Baked and out of the oven, Pee-Cee-Bee part duex.... (also known as Revision C of my through-hole layout).

In the last version, the main departure from the original layout was that I intended the trim pots, or at least one, to be permanently attached. Offset and bias adjustment using fixed resistors was (and is) still an option, although these are mutually exclusive with the trim pots. In other words, after the adjustment is made using the trimmer, it can be removed and a resistor soldered in its place.
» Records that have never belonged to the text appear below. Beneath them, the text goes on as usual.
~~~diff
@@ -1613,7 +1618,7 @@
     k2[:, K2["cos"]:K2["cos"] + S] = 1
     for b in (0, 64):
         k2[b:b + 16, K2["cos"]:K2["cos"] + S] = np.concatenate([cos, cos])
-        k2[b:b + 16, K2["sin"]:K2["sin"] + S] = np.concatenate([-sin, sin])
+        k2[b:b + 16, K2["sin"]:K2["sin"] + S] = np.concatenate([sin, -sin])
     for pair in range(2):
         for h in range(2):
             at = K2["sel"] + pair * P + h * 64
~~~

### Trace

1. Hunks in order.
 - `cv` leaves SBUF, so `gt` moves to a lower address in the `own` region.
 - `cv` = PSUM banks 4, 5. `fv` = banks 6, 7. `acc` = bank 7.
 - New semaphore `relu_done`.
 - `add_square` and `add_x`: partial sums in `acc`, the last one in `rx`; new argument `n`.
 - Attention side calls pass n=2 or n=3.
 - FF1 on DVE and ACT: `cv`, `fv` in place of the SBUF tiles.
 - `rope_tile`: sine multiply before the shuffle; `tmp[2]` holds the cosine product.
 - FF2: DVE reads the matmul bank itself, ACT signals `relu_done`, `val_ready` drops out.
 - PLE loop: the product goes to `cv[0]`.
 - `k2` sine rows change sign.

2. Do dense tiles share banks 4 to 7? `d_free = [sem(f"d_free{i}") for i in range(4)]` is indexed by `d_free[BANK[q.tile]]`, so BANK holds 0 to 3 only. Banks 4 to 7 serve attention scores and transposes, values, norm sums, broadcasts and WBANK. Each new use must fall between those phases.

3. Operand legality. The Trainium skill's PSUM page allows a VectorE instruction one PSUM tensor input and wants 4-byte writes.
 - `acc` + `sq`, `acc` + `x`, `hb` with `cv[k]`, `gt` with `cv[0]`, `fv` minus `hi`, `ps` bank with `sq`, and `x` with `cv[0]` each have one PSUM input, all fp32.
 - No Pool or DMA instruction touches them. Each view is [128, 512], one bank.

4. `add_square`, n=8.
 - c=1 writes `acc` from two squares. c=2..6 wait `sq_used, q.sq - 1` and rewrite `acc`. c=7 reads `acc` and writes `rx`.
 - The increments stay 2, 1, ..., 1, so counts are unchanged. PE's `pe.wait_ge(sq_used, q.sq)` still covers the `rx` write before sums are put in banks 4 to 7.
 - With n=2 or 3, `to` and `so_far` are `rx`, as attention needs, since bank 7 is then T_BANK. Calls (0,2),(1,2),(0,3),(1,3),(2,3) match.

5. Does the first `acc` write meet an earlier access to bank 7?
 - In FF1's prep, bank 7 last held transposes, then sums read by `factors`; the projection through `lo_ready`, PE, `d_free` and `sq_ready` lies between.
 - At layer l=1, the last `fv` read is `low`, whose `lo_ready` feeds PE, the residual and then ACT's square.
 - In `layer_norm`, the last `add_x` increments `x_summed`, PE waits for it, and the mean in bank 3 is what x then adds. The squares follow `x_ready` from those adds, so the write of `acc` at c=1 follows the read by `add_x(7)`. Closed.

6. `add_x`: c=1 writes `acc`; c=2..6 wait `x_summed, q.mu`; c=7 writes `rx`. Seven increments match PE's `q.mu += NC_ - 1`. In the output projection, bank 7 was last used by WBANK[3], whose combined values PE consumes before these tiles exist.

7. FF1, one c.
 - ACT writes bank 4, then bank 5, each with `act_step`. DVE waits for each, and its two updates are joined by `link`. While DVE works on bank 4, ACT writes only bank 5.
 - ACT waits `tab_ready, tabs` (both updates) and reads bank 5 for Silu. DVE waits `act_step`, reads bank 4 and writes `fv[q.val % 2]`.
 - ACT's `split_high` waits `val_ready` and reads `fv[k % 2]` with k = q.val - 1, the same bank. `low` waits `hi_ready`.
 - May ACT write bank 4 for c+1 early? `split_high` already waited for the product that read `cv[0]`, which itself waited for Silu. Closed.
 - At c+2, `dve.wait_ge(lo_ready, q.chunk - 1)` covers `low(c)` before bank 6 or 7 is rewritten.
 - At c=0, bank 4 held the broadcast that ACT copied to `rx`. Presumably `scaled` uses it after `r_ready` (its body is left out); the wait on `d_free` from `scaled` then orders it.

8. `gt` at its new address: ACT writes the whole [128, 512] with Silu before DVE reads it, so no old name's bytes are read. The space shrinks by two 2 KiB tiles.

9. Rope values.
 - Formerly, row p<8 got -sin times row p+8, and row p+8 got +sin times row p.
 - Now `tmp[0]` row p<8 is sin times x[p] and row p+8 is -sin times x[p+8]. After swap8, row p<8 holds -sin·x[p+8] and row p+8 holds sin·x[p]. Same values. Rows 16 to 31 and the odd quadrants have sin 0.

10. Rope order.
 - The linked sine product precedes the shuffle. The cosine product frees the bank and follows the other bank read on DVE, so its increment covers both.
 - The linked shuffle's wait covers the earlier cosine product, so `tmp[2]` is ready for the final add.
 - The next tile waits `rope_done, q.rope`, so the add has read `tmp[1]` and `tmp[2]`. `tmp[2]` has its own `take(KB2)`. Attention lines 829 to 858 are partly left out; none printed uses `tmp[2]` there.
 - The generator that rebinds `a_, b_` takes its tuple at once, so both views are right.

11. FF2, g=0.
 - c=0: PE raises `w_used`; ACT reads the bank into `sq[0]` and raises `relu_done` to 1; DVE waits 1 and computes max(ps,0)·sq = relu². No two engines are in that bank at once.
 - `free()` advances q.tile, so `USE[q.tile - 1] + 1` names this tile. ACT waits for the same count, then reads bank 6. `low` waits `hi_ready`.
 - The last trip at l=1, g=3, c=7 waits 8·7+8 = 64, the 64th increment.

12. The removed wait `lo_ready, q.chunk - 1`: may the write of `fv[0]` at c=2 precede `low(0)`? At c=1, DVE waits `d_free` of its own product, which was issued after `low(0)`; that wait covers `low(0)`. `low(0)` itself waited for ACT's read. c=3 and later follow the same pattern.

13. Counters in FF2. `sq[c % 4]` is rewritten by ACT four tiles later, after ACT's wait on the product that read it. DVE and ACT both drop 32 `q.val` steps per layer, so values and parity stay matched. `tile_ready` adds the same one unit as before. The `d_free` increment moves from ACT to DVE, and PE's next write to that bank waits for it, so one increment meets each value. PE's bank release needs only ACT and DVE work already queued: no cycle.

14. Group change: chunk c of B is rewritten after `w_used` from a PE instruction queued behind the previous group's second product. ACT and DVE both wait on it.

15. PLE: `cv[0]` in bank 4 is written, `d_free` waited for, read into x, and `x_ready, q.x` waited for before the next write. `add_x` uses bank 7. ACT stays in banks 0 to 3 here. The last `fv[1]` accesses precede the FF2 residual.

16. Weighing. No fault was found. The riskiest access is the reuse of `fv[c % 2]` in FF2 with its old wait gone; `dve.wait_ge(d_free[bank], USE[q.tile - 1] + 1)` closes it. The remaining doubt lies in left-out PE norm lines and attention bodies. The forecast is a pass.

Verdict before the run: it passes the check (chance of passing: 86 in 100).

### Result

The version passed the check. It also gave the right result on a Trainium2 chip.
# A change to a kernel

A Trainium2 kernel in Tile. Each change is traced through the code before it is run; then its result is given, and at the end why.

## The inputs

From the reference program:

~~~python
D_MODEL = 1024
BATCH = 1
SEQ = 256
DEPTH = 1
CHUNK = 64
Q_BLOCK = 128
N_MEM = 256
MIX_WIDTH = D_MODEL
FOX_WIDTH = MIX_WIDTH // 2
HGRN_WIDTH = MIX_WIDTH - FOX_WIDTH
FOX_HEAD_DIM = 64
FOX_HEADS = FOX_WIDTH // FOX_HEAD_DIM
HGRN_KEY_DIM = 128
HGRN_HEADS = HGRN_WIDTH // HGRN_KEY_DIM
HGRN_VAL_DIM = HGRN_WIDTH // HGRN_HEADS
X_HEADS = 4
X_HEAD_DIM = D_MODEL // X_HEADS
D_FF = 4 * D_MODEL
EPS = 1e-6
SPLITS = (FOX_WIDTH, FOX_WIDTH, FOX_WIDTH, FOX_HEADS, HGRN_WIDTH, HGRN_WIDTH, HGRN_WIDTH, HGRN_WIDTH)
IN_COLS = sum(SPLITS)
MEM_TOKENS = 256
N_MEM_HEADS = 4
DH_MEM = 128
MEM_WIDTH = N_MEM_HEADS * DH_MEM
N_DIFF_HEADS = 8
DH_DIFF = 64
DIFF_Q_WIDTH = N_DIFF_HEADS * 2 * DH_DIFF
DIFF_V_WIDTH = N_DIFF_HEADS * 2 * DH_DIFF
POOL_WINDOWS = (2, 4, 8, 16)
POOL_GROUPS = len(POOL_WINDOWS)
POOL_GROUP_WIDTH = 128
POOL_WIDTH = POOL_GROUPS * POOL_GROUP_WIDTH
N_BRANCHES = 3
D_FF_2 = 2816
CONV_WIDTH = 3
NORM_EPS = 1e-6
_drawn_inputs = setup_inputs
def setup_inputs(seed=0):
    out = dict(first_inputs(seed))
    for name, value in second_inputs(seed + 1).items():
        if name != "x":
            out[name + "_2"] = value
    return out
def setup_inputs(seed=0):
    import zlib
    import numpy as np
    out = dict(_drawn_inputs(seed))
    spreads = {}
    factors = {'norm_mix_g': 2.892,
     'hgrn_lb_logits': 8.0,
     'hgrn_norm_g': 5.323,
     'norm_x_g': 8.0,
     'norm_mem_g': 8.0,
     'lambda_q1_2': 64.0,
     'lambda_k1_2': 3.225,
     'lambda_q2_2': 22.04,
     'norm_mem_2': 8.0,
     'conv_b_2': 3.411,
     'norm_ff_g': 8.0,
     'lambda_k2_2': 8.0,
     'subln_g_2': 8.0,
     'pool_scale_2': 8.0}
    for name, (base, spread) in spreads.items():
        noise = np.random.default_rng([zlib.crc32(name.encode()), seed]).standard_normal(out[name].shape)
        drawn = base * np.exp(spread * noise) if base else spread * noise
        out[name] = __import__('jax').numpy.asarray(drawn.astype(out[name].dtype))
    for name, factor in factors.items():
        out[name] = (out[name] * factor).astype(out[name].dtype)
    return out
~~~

The new version has a few more options, but can still be assembled according to the original schematic, with all conventional parts, and with no parallel film caps required... up to +/-35V supply, and 60~65W/channel with specified components. Some component values will change, mostly to accommodate higher voltage operation.

New in this revision:

  • Up to 100W/channel w. +/-45V supply, and 125W/channel w. component substitutions.
  • More space for larger electrolytic decoupling and filter caps
  • VAS transistors top-side or bottom mounted (at higher supply voltages)
  • More space for bigger top-side heatsinks, or one common VAS heatsink
  • Optional CCS (recommended above 35V supply voltage)
  • TO-3P (Renesas latfets) or TO-247 (Semelab Alfets)
  • Pads for protection diodes for ALF08P/N16-20
Once the boards are tested, I will open another thread for component discussion etc, but aside from that, I expect the test results to be pretty much as already posted above. Any questions about the earlier measurements, components, heatsinks, etc. related to the version built according to the schematic posted at the top of this thread, please feel free to ask here.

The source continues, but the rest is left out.